Data for this task:
-------------------------

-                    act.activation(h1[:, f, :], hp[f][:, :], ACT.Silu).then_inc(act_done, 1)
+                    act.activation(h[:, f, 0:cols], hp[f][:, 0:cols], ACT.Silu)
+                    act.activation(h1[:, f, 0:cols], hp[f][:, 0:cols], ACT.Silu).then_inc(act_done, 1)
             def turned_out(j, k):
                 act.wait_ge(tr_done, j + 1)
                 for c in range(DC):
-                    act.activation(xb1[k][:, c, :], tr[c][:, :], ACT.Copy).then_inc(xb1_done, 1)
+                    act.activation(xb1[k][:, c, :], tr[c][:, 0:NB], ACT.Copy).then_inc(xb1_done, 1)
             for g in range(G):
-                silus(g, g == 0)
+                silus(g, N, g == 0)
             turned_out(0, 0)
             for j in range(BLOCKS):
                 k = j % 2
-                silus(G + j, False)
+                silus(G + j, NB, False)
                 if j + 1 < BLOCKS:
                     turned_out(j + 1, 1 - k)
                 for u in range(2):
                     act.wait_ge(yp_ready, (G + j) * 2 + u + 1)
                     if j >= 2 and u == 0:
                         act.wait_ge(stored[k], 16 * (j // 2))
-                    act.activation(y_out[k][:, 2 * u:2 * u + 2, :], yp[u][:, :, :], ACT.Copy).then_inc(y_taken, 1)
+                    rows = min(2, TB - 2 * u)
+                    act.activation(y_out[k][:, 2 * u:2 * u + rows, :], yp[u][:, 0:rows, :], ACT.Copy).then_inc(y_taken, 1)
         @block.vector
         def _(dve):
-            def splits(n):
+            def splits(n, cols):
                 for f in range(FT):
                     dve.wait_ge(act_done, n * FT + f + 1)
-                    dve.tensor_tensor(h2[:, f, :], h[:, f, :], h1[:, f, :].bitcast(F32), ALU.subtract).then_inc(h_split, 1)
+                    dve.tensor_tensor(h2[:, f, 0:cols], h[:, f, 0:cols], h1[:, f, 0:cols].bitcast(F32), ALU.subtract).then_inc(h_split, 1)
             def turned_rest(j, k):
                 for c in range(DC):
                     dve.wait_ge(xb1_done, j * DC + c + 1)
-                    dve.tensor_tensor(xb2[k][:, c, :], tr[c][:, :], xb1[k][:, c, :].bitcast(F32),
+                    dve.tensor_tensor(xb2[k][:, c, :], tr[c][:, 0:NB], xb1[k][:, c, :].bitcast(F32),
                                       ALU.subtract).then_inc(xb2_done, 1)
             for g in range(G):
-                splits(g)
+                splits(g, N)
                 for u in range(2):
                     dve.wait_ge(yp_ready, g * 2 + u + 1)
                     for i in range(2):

-------------------------

Exercise instructions: Scan the entries above and show each line that contains the word "cols".

Answer to this exercise:
+                    act.activation(h[:, f, 0:cols], hp[f][:, 0:cols], ACT.Silu)
+                    act.activation(h1[:, f, 0:cols], hp[f][:, 0:cols], ACT.Silu).then_inc(act_done, 1)
+            def splits(n, cols):
+                    dve.tensor_tensor(h2[:, f, 0:cols], h[:, f, 0:cols], h1[:, f, 0:cols].bitcast(F32), ALU.subtract).then_inc(h_split, 1)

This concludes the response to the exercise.